To do
Find the line with "- The strongest" in the entries below, then reproduce it and every line after it down to and including the line with "Point by point", exactly.

(Dataset excerpts)
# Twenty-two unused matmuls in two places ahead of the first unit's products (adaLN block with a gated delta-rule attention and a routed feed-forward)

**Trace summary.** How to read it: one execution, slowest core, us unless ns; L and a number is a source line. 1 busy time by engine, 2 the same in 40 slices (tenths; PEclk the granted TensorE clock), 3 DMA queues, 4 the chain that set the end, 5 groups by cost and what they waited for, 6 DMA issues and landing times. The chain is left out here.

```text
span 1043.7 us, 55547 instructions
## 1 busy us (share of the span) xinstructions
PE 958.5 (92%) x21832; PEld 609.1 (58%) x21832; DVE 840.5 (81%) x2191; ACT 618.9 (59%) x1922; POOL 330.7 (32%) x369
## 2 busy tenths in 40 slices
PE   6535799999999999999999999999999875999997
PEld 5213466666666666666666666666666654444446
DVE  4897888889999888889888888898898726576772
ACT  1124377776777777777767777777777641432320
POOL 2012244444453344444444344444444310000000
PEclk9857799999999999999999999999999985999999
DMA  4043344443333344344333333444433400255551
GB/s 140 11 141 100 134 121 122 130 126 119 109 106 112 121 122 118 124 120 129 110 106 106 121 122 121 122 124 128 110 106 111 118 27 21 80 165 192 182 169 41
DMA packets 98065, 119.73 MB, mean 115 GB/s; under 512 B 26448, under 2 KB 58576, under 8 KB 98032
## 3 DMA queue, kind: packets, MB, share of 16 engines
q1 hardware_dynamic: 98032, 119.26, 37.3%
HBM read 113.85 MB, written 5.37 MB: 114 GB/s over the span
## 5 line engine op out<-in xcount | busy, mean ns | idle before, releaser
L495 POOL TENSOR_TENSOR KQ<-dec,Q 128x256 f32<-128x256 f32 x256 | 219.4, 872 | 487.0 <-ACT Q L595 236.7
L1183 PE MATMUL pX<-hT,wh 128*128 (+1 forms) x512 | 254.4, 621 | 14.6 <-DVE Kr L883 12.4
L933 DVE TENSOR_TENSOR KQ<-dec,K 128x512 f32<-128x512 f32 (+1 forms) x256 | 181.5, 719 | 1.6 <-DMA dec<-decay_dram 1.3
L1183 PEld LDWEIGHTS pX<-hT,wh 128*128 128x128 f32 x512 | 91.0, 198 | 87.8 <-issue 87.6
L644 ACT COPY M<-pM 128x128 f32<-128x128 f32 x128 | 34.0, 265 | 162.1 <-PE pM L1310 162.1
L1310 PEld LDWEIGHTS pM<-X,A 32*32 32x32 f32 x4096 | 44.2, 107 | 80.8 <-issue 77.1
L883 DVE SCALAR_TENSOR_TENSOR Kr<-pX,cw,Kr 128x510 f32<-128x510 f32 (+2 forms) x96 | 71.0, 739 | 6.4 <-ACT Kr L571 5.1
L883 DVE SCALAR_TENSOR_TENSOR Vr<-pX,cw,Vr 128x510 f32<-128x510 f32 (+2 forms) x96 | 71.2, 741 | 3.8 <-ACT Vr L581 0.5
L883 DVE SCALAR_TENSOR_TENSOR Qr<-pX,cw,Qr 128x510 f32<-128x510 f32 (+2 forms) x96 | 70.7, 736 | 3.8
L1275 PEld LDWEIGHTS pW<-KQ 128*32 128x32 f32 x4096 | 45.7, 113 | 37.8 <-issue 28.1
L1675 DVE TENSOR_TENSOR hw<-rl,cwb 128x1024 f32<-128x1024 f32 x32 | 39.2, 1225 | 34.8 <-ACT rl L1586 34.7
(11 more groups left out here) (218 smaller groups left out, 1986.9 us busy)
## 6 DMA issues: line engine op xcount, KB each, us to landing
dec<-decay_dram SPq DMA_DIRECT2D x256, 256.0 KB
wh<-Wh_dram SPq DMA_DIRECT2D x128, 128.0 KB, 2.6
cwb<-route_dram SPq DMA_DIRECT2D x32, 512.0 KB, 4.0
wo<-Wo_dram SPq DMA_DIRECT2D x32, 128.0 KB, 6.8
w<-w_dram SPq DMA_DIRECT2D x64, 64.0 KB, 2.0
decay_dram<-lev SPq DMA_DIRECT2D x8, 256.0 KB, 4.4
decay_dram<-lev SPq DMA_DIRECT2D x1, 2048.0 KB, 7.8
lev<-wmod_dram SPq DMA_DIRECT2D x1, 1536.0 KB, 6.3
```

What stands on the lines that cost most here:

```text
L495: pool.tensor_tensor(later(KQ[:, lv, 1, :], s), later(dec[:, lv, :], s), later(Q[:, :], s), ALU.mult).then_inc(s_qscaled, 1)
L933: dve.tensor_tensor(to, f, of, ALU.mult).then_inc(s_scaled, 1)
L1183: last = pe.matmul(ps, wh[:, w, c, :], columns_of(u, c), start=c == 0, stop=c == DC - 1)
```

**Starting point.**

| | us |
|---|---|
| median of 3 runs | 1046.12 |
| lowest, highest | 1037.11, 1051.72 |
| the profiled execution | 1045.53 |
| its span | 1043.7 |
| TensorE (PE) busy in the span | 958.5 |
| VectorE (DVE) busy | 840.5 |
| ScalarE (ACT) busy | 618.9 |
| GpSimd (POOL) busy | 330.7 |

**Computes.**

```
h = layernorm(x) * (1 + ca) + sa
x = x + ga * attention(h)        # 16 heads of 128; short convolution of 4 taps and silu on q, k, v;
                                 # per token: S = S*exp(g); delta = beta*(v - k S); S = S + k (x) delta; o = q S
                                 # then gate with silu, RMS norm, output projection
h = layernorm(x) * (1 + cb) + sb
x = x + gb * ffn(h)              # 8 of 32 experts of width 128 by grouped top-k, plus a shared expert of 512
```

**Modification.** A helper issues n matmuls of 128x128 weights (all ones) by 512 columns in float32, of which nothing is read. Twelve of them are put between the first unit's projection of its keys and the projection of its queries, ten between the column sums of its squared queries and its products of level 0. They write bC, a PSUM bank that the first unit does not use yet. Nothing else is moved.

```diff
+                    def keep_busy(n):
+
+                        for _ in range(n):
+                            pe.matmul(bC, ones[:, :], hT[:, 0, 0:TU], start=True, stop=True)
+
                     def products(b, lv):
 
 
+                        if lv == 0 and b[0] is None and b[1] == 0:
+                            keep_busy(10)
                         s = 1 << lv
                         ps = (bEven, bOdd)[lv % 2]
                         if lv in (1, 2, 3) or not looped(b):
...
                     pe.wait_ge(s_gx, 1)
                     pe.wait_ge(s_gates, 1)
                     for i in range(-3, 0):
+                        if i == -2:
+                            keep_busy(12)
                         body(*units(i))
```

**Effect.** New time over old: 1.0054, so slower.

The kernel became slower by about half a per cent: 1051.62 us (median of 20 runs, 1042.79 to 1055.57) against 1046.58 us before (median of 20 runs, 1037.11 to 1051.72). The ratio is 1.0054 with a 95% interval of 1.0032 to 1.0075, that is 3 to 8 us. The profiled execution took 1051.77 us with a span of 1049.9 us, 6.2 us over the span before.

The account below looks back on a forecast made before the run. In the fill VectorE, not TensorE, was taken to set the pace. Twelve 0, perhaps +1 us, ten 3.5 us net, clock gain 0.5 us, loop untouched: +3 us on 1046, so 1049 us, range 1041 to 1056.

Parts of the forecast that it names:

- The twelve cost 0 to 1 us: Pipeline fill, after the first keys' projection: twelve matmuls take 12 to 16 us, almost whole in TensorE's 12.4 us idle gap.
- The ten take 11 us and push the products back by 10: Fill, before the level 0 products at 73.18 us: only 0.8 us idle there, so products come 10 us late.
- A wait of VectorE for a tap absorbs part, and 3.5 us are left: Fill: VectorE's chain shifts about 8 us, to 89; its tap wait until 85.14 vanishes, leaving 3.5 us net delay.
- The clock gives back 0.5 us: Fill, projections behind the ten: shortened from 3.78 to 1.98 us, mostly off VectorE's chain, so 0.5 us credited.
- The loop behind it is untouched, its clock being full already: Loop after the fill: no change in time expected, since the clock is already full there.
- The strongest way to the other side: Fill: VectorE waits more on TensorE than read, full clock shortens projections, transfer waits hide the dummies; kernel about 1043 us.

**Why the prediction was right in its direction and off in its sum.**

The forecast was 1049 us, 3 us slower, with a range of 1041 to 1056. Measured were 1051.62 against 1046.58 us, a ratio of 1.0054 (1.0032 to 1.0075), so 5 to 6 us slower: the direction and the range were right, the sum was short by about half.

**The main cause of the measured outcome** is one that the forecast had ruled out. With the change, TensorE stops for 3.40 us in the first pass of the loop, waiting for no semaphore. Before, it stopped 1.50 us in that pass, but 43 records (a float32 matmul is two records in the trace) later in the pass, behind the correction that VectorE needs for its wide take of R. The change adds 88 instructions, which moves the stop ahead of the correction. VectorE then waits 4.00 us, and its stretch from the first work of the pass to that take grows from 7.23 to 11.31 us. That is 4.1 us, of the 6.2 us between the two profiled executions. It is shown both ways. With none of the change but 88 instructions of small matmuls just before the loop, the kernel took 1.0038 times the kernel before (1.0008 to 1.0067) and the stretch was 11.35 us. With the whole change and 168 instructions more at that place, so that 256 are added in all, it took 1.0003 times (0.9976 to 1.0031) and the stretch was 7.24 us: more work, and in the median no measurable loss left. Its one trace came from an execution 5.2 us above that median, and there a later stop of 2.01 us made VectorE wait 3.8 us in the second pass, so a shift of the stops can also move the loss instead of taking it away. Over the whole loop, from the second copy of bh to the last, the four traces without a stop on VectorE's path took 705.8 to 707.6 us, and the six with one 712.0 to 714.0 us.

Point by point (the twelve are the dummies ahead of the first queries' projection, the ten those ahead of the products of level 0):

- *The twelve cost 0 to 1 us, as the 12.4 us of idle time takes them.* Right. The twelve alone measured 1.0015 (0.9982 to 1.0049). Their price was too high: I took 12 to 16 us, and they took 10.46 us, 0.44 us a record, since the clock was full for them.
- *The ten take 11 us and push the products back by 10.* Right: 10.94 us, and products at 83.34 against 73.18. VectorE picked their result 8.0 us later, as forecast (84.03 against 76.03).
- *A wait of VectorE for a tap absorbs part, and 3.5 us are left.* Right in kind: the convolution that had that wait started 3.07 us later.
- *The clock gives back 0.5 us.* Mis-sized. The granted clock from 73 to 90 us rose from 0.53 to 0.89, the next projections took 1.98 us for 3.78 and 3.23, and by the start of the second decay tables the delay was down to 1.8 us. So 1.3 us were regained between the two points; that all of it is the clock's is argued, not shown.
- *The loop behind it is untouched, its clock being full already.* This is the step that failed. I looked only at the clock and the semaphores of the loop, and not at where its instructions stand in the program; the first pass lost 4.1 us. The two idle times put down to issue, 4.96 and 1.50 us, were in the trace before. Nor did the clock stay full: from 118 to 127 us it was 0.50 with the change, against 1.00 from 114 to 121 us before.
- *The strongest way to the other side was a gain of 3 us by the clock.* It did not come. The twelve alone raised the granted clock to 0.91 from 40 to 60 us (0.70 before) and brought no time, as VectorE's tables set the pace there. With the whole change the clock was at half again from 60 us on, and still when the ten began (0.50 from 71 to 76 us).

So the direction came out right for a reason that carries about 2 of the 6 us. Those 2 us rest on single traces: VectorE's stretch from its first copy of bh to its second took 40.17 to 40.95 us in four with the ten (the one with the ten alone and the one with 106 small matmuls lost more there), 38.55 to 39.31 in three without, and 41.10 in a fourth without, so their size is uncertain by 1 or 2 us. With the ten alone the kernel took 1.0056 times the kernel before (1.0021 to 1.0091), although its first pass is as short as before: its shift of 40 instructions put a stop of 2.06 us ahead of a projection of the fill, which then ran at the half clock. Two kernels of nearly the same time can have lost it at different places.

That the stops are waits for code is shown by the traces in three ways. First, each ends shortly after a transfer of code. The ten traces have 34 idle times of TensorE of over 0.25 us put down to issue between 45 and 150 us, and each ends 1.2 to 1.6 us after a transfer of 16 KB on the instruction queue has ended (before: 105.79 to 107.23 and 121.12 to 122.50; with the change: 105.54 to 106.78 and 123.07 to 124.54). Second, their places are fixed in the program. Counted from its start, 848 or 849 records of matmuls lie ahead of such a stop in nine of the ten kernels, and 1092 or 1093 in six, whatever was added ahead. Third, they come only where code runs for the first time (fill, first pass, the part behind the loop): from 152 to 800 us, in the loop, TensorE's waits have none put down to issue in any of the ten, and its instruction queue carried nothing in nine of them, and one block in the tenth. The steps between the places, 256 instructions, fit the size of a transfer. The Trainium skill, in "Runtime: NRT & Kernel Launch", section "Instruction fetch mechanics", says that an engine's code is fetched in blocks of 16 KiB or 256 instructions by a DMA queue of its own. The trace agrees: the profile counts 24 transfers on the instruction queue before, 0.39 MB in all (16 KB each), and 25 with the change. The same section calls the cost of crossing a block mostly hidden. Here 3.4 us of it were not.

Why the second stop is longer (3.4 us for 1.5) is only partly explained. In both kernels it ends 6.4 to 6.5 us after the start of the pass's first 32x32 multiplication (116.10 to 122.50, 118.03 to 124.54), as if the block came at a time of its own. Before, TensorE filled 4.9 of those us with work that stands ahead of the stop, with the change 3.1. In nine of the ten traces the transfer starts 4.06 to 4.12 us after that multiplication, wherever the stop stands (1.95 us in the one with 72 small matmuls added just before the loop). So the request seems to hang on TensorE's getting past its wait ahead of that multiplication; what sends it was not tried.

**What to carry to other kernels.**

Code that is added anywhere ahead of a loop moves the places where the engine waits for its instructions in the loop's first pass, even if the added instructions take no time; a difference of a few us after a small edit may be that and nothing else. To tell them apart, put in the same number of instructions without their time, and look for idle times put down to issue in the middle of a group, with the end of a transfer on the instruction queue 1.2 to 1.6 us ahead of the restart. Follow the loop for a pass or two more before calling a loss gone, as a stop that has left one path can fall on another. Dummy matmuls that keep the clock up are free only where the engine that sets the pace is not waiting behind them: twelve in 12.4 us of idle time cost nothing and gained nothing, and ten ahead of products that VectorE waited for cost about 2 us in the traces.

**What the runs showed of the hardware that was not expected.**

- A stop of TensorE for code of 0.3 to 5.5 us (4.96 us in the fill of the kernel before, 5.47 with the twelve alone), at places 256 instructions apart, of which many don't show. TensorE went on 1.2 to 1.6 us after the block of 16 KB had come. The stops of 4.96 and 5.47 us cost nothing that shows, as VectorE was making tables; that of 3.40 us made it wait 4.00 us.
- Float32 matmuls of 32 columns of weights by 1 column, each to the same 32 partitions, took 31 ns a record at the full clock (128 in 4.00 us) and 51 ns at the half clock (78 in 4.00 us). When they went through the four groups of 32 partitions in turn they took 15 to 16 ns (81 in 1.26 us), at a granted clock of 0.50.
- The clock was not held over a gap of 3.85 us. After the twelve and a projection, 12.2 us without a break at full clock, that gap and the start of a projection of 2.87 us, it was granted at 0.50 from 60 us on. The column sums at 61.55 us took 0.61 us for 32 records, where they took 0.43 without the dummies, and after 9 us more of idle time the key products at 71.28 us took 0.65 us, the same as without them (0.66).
...
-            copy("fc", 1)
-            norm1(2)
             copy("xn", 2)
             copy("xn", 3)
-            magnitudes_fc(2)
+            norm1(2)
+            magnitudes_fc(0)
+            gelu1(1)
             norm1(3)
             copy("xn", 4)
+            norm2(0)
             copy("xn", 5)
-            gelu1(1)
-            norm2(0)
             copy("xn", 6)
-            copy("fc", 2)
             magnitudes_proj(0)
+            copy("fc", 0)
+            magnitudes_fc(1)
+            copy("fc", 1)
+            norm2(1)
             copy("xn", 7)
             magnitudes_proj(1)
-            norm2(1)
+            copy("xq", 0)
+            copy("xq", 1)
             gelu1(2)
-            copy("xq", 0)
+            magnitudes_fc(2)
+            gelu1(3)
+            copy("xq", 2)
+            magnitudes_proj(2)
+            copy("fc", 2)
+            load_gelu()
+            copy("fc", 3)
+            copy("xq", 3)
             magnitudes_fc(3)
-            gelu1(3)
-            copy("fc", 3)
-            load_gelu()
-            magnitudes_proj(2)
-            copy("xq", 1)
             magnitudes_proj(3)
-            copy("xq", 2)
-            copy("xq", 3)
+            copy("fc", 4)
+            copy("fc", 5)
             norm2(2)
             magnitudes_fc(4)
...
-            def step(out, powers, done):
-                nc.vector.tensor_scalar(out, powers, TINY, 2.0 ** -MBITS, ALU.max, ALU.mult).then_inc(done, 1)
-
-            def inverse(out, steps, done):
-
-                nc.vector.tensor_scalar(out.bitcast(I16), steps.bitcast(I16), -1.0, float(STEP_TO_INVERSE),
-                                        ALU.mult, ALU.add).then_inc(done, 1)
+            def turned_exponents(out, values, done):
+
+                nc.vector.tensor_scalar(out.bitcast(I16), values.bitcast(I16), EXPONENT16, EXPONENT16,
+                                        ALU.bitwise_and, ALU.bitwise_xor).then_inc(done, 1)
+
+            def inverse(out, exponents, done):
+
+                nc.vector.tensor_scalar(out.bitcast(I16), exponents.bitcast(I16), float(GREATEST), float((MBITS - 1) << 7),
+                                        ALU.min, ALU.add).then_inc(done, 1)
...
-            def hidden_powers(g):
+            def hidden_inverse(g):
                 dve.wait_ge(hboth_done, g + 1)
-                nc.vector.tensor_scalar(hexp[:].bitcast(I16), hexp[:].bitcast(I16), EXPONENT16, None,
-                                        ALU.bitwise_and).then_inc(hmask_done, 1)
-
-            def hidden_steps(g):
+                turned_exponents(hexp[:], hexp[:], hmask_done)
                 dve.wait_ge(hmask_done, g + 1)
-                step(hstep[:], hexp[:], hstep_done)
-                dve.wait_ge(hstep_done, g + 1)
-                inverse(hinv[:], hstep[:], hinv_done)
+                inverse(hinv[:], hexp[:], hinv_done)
--
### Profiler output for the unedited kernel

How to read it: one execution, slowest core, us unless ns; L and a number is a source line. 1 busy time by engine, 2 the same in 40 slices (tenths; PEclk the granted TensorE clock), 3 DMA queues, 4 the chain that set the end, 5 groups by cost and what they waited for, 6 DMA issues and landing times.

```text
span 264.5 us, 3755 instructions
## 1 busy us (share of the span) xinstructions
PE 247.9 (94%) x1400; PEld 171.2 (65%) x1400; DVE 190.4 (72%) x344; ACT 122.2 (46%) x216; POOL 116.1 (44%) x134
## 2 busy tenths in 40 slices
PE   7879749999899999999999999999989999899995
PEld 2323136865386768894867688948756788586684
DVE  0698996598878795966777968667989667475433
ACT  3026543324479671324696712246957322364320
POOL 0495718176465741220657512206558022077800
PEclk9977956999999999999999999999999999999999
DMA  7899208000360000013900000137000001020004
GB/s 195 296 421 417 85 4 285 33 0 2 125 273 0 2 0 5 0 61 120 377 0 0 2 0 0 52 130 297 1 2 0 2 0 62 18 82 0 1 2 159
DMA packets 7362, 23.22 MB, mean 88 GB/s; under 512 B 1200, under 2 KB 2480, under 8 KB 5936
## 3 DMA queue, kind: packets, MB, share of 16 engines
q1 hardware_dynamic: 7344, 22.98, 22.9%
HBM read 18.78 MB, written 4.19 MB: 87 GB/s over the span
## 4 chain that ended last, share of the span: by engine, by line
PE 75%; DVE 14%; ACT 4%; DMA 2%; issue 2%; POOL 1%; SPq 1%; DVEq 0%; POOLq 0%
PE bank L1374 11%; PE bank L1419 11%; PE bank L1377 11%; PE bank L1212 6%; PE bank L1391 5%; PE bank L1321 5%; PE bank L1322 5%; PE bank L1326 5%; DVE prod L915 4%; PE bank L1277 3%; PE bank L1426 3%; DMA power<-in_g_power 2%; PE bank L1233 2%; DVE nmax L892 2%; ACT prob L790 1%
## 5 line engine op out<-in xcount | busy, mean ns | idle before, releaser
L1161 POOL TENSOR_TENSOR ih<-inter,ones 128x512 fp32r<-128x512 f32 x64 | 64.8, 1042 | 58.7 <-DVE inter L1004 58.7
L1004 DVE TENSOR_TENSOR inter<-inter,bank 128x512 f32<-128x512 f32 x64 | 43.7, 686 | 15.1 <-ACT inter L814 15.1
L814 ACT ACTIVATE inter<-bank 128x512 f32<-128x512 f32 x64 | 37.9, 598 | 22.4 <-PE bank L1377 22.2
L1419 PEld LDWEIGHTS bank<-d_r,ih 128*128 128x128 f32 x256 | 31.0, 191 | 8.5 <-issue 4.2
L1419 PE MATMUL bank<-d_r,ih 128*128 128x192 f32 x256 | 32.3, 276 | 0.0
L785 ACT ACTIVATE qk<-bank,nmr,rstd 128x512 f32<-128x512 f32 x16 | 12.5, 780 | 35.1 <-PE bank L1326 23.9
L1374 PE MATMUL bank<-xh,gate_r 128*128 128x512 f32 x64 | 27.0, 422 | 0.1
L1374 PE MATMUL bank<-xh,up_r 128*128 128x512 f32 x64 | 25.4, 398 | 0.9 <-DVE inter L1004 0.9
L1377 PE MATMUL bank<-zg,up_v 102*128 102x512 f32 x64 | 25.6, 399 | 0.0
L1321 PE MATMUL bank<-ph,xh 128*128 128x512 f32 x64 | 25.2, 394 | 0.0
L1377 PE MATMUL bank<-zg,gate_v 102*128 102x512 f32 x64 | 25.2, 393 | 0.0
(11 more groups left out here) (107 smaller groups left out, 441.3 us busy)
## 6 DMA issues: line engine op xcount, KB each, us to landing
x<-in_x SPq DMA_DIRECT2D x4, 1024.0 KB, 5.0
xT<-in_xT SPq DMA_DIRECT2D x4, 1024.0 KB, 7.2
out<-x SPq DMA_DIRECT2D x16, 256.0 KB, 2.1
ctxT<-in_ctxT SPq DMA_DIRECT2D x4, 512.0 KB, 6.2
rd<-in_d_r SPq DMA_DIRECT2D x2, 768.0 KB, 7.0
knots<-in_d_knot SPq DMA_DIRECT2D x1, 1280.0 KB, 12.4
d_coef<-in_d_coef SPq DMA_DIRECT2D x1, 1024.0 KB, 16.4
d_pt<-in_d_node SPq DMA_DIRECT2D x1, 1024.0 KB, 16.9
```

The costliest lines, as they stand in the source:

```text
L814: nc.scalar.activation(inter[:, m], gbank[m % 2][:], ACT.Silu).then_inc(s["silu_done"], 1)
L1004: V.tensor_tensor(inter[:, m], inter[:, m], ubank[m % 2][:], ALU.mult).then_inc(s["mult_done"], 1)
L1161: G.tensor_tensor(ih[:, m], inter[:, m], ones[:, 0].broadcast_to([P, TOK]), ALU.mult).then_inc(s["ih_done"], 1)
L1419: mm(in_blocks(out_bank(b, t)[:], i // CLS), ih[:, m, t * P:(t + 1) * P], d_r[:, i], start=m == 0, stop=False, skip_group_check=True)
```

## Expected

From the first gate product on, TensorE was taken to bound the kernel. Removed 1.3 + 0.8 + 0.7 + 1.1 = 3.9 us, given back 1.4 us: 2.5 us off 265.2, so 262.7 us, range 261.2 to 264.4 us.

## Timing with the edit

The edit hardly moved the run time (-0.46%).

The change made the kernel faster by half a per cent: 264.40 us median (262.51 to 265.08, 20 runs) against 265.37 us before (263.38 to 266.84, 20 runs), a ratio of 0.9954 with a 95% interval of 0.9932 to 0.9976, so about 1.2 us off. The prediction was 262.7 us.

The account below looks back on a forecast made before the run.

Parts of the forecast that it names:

Solution for this problem
- The strongest way to the other side: Fill: VectorE waits more on TensorE than read, full clock shortens projections, transfer waits hide the dummies; kernel about 1043 us.

**Why the prediction was right in its direction and off in its sum.**

The forecast was 1049 us, 3 us slower, with a range of 1041 to 1056. Measured were 1051.62 against 1046.58 us, a ratio of 1.0054 (1.0032 to 1.0075), so 5 to 6 us slower: the direction and the range were right, the sum was short by about half.

**The main cause of the measured outcome** is one that the forecast had ruled out. With the change, TensorE stops for 3.40 us in the first pass of the loop, waiting for no semaphore. Before, it stopped 1.50 us in that pass, but 43 records (a float32 matmul is two records in the trace) later in the pass, behind the correction that VectorE needs for its wide take of R. The change adds 88 instructions, which moves the stop ahead of the correction. VectorE then waits 4.00 us, and its stretch from the first work of the pass to that take grows from 7.23 to 11.31 us. That is 4.1 us, of the 6.2 us between the two profiled executions. It is shown both ways. With none of the change but 88 instructions of small matmuls just before the loop, the kernel took 1.0038 times the kernel before (1.0008 to 1.0067) and the stretch was 11.35 us. With the whole change and 168 instructions more at that place, so that 256 are added in all, it took 1.0003 times (0.9976 to 1.0031) and the stretch was 7.24 us: more work, and in the median no measurable loss left. Its one trace came from an execution 5.2 us above that median, and there a later stop of 2.01 us made VectorE wait 3.8 us in the second pass, so a shift of the stops can also move the loss instead of taking it away. Over the whole loop, from the second copy of bh to the last, the four traces without a stop on VectorE's path took 705.8 to 707.6 us, and the six with one 712.0 to 714.0 us.

Point by point (the twelve are the dummies ahead of the first queries' projection, the ten those ahead of the products of level 0):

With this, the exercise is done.